Records excerpted from a collection:
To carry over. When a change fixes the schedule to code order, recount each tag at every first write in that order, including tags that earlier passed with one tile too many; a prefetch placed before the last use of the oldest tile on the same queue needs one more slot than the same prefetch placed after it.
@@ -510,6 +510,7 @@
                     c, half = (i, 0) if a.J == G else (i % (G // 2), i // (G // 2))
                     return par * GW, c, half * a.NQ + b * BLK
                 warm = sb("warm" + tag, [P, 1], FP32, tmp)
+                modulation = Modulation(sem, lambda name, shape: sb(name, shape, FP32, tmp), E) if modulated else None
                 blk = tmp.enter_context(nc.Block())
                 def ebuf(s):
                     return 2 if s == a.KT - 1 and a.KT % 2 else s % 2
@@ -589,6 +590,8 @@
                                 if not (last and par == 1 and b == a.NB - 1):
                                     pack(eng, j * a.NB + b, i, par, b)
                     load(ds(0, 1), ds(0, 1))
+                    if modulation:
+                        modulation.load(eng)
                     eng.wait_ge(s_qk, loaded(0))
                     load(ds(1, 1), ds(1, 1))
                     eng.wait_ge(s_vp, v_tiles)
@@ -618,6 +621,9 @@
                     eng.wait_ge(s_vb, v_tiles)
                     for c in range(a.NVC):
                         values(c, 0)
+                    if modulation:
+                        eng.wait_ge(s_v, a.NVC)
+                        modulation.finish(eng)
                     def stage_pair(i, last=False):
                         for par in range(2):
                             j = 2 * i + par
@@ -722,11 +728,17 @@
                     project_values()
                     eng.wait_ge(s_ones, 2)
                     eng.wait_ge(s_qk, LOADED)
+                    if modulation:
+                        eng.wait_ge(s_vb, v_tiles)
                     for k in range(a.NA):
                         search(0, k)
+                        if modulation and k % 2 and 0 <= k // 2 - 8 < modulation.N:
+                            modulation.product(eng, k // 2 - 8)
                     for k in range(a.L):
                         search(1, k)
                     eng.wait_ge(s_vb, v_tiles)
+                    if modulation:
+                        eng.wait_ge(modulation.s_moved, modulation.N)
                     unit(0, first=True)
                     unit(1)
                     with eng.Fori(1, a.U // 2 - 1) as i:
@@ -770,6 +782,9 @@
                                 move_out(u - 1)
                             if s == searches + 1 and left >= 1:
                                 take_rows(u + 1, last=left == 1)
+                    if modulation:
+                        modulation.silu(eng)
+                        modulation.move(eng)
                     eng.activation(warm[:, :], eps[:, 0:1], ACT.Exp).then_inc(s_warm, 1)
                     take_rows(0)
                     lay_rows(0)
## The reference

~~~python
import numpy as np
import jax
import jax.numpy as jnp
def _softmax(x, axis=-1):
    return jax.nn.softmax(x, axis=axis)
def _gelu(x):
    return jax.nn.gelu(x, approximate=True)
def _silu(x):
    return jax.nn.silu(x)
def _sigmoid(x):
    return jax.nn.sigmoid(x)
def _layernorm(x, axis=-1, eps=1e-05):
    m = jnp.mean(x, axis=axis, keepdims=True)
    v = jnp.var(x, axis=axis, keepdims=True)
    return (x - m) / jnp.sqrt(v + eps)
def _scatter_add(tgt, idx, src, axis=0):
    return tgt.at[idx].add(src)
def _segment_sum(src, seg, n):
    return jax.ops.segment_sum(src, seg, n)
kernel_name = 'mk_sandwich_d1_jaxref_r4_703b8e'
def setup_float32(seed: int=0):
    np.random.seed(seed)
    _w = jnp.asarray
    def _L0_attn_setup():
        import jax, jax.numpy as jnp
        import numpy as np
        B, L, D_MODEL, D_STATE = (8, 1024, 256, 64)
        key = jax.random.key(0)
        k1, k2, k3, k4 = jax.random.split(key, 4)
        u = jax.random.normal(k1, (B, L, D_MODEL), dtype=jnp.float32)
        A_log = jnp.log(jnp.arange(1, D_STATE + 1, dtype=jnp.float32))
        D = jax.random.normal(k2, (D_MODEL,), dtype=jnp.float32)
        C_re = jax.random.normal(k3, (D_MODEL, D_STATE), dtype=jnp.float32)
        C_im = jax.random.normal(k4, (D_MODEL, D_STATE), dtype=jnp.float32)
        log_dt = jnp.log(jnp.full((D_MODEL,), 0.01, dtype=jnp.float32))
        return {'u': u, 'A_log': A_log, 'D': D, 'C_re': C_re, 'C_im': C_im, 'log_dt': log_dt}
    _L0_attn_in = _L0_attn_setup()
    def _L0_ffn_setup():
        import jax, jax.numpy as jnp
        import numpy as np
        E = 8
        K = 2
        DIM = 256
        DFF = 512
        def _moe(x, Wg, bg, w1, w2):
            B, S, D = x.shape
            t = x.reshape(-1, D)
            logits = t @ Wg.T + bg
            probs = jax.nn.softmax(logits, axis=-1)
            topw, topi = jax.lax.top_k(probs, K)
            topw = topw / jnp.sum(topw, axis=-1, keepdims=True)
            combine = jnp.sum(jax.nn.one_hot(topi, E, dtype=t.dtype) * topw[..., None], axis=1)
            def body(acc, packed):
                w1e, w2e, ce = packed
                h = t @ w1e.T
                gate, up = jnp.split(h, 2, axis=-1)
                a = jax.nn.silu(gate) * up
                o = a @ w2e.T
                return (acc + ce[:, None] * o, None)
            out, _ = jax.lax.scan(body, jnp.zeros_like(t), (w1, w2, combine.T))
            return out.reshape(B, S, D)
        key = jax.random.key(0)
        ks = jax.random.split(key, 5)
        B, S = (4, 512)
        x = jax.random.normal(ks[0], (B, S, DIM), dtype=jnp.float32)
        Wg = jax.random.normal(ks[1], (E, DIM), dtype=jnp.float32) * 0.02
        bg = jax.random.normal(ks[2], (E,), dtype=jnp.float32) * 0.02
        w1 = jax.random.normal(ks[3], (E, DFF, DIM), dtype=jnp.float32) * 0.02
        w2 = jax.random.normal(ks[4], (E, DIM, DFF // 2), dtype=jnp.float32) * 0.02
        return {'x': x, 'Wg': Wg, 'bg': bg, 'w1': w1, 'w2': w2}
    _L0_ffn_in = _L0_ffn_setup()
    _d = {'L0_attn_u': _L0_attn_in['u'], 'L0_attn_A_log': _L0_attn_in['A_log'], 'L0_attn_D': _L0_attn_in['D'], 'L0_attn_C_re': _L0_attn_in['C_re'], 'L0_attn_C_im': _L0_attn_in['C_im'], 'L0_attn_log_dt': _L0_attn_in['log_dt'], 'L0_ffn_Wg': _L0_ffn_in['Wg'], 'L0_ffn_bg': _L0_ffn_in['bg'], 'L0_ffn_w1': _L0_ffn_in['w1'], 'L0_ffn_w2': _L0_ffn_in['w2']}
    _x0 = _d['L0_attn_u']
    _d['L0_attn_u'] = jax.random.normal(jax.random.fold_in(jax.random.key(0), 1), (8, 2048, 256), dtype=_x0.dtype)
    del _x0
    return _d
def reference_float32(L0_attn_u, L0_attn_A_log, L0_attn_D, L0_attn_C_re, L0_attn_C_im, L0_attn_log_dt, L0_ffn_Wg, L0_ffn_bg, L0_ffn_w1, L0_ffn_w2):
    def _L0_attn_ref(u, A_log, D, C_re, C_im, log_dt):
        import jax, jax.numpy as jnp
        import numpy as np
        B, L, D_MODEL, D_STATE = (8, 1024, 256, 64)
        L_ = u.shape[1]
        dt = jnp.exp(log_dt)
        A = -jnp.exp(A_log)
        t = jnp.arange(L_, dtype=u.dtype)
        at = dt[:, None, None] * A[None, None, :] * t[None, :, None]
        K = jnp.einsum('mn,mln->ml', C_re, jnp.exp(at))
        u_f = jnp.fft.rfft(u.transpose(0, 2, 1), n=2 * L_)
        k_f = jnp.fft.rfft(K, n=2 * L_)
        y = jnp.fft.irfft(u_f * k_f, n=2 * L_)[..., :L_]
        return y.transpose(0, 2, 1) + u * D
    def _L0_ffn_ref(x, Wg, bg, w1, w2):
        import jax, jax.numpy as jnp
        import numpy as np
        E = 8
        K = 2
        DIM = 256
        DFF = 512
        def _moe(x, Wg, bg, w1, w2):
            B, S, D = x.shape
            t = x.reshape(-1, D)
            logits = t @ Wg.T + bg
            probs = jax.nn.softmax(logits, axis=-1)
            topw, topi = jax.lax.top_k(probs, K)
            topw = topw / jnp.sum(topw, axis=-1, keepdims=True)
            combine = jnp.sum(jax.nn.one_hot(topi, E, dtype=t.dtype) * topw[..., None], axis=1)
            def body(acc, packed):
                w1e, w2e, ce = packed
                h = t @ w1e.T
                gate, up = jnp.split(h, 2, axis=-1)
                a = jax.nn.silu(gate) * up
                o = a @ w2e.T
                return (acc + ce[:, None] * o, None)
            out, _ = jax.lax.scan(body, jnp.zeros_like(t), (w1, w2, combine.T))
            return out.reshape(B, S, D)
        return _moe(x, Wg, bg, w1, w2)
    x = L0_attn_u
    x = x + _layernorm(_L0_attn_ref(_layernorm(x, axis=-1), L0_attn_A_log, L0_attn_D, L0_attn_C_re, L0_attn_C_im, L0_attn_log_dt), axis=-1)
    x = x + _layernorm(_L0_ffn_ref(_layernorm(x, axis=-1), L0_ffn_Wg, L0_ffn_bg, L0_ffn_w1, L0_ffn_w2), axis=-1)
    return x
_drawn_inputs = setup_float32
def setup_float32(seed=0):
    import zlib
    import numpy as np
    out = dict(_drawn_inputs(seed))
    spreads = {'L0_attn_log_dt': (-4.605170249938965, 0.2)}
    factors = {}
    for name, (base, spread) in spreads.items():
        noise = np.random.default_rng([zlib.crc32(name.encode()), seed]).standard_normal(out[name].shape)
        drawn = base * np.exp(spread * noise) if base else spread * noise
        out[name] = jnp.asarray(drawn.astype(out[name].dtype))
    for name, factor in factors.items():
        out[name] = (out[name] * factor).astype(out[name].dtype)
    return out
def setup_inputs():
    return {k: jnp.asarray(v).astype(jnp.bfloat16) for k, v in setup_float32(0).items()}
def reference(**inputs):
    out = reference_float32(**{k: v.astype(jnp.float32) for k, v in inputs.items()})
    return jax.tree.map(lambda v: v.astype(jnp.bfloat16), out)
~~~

*TASK INSTRUCTIONS*.
Only the lines that contain the string "spreads" should be copied from the entries above.

*RESPONSE*.
    spreads = {'L0_attn_log_dt': (-4.605170249938965, 0.2)}
    for name, (base, spread) in spreads.items():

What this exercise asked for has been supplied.